If you have recently welcomed a kitten into your home – congratulations! Cherish all the moments that come with this stage of their life. Remember that on top of getting the proper foods, toys and gear, it’s also important to get them the vaccines they need. Kittens are especially vulnerable to serious diseases and vaccines are the best way to protect them. Even if your feline friend is fully grown, they still need to be vaccinated. Call us at 905.685.7349 for more information.
When should kittens get their first vaccines?
Although each patient is different, we generally give kittens their first set of vaccines when they are between 1.5 months to 2-months-old. They will usually receive their shots during their first visit to the vet, at the same time that the doctor conducts their full wellness checkup, complete with other diagnostics such as bloodwork and urine sampling.

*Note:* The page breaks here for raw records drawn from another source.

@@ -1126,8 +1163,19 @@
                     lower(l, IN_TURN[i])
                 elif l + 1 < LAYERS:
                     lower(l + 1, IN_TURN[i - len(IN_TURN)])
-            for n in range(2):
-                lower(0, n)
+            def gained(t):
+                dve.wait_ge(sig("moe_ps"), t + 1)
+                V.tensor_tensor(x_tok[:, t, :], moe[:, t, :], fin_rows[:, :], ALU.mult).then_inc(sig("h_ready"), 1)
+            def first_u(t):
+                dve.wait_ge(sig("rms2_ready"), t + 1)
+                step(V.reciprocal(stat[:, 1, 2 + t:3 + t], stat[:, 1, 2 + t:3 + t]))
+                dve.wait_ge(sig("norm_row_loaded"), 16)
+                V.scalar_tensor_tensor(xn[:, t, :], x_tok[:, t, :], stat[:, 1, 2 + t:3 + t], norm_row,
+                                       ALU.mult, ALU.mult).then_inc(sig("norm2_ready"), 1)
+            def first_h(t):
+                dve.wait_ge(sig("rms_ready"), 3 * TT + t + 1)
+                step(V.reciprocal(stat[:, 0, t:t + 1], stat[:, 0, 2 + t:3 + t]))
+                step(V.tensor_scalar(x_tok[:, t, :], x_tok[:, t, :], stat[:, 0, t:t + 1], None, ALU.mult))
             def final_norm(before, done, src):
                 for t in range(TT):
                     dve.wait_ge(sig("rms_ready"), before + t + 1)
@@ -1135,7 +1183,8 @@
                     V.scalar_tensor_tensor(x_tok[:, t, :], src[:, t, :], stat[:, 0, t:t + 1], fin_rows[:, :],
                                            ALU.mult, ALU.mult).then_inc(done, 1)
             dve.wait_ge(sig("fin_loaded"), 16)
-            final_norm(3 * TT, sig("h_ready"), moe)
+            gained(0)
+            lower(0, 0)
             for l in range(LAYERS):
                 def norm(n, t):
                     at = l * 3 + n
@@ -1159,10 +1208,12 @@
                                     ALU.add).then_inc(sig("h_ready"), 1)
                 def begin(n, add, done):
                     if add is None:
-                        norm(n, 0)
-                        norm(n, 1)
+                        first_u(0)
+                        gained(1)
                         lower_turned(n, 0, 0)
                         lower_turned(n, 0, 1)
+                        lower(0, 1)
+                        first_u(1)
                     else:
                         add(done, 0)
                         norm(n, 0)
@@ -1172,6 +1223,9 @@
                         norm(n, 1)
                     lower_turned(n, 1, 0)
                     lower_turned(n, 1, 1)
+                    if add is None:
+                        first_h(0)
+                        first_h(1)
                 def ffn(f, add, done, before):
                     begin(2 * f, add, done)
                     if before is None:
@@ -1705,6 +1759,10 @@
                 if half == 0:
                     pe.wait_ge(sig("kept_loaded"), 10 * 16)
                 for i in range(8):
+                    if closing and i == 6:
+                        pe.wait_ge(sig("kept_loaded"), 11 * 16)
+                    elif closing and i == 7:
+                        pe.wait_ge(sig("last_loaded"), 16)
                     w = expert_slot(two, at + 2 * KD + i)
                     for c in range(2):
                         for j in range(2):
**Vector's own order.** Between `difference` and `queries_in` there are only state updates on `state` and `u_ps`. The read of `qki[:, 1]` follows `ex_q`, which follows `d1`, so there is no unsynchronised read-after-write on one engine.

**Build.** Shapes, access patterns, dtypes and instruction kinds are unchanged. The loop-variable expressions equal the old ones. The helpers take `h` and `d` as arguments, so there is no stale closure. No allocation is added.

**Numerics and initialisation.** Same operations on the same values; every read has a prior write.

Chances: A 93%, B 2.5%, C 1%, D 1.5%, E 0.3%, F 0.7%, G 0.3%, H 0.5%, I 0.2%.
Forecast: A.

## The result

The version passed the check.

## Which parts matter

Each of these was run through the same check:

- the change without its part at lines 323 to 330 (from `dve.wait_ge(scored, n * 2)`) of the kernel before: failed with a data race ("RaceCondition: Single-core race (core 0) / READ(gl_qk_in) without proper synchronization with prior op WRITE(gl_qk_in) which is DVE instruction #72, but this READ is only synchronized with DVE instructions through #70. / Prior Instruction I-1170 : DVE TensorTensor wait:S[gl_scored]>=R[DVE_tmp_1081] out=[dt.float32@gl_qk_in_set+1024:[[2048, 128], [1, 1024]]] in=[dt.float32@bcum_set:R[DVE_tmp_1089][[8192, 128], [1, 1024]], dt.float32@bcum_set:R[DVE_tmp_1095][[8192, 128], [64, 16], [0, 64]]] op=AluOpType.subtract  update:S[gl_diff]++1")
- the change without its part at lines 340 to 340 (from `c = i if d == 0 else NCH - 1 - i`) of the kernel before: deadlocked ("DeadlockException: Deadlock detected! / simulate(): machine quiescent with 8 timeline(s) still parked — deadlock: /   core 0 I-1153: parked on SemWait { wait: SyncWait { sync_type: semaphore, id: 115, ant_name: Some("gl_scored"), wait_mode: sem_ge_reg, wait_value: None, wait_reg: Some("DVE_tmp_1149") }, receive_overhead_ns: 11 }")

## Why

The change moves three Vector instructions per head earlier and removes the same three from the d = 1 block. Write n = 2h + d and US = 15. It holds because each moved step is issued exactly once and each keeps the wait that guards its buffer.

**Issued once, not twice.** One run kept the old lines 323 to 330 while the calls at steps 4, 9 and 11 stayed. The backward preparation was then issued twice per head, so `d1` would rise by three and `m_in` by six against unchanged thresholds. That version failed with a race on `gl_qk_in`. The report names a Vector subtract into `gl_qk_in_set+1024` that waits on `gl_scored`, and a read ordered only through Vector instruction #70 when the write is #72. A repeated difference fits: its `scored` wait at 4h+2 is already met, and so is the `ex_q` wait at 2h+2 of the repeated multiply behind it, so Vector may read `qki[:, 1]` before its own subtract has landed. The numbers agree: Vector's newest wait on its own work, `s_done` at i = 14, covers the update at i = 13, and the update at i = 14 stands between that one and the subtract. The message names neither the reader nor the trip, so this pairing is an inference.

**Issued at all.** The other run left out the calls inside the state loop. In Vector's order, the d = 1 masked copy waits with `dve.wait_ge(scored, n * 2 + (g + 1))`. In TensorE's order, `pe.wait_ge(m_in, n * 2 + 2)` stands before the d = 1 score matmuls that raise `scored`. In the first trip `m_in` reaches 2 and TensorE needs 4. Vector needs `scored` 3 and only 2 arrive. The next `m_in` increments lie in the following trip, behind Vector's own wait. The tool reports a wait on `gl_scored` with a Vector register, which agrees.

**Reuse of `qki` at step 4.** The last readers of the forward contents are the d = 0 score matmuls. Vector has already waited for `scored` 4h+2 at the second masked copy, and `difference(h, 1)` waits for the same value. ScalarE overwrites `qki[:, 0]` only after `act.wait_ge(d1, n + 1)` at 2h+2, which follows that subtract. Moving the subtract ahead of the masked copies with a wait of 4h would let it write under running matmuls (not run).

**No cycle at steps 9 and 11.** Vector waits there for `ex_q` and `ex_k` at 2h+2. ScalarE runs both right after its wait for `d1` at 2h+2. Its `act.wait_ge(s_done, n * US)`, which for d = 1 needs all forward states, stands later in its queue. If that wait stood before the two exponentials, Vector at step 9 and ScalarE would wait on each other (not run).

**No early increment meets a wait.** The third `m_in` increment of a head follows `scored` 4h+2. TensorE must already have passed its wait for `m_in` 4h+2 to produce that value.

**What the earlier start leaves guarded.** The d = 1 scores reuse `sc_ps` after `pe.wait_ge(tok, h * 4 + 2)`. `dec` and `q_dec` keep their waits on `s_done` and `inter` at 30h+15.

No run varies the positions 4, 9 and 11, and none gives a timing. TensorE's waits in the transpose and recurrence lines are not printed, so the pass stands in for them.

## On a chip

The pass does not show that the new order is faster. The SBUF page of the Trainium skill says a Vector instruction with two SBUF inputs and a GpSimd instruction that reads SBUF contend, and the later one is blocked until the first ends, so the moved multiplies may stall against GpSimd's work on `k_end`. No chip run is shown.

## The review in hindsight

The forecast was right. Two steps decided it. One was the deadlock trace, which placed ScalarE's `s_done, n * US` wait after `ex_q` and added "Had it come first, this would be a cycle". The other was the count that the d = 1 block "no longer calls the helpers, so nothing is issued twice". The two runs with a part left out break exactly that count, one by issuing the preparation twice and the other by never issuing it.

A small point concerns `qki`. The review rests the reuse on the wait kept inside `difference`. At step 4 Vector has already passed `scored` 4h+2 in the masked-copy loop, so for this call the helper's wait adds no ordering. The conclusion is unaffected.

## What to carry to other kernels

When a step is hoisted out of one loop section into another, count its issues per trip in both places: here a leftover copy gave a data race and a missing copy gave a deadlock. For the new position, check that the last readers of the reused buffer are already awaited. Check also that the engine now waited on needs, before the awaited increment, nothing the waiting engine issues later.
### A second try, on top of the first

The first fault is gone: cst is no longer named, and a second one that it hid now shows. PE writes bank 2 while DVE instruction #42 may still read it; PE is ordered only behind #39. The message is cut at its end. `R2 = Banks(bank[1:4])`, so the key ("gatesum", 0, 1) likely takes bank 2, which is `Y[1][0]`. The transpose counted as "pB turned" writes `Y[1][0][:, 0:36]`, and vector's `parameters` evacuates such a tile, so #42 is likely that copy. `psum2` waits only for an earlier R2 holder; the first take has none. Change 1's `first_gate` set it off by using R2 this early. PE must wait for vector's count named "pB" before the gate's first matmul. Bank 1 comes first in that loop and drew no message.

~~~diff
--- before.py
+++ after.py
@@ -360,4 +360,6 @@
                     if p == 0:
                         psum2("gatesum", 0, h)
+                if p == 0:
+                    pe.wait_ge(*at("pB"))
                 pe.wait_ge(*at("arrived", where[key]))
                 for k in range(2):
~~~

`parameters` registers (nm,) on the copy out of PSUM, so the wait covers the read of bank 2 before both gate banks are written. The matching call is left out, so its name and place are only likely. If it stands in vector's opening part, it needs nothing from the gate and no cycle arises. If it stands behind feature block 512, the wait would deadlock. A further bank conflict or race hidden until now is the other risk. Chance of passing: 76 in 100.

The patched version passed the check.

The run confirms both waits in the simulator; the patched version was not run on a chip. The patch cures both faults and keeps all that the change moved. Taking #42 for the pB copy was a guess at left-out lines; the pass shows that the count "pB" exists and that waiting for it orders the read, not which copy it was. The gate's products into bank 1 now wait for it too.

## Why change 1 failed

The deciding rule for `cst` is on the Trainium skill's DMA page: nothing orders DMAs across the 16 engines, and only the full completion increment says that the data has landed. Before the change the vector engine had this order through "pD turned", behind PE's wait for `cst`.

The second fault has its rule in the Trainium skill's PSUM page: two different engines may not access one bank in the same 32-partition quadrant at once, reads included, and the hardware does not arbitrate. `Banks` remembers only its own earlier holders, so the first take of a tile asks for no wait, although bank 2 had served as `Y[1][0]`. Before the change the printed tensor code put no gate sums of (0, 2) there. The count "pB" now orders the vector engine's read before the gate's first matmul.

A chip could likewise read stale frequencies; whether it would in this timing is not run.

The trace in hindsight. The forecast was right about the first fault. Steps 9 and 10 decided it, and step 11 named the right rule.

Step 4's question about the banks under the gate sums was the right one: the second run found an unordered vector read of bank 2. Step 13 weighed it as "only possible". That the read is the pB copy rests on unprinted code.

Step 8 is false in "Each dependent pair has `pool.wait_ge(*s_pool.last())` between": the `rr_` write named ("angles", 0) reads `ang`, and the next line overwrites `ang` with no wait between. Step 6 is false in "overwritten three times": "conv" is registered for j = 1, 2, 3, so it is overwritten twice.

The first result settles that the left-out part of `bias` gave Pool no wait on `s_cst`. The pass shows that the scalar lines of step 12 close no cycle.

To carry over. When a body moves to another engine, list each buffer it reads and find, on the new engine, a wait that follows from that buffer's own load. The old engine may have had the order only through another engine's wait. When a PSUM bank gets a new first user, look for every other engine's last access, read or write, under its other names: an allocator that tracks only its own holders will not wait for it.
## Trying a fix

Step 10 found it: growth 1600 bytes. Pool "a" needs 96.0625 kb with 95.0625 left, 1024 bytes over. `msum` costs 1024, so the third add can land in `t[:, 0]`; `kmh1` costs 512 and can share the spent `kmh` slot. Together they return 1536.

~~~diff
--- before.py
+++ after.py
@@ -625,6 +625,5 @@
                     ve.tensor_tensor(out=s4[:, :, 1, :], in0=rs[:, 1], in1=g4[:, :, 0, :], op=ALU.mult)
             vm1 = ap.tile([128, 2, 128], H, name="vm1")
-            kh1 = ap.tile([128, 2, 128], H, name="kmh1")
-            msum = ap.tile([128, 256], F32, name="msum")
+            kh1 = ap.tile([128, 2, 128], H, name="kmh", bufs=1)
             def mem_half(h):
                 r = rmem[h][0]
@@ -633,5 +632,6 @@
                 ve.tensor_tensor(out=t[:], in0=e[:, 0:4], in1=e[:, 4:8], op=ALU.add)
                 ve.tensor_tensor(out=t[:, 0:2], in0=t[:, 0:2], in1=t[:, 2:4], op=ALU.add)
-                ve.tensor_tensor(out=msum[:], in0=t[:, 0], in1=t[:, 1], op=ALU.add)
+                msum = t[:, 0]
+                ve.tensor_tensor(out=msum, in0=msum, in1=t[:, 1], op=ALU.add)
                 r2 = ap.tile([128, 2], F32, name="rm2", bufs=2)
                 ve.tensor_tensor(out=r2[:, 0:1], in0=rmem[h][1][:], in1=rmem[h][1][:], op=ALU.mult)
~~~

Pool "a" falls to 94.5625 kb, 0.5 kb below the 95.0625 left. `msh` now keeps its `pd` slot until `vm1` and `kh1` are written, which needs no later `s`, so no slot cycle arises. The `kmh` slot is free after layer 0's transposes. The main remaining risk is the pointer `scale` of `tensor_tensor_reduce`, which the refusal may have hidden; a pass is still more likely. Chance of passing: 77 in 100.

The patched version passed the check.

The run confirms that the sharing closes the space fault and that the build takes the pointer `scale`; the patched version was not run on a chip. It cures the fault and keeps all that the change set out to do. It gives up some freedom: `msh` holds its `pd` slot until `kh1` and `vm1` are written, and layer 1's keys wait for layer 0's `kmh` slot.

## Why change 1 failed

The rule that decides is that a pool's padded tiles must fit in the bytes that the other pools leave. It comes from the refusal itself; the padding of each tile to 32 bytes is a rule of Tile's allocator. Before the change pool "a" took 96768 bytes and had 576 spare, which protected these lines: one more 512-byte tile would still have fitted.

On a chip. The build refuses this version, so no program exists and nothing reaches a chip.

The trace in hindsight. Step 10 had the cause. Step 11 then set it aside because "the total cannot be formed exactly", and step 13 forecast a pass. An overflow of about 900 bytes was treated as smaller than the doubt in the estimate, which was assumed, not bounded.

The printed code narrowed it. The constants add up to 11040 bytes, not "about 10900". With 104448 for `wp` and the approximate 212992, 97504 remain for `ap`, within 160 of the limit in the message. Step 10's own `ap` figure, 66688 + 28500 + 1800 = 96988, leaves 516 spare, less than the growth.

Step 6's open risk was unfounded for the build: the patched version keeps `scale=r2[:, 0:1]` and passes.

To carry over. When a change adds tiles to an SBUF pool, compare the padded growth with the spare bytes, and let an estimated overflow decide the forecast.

Is it true kittens need to be vaccinated over and over again?
Yes, after their first set of shots, kittens will need to get injections of other vaccines every month or so until they are approximately 6-months-old. The “kitten” vaccinations usually end at the 6-month mark, which is also typically when we perform spays and neuters.
The vaccines for rhinotracheitis, calcivirus, panleukopenia and chlamydia are usually given first. Then, at the second visit, the second shots for calcivirus, panleukopenia and rhinotracheitis are given, along with the first injection of their feline leukemia vaccine. The rabies vaccine and a feline leukemia booster are usually administered at the third visit.
What vaccines do adult cats need?
All adult cats should continue to receive their vaccine against rabies, calicivirus, panleukopenia virus and herpesvirus. Your veterinarian may also recommend additional vaccines (non-core) based on your pet’s lifestyle, environment and risk exposure to certain parasites and diseases. Depending on the exact vaccine, your pet will need to be injected once per year or once every three years.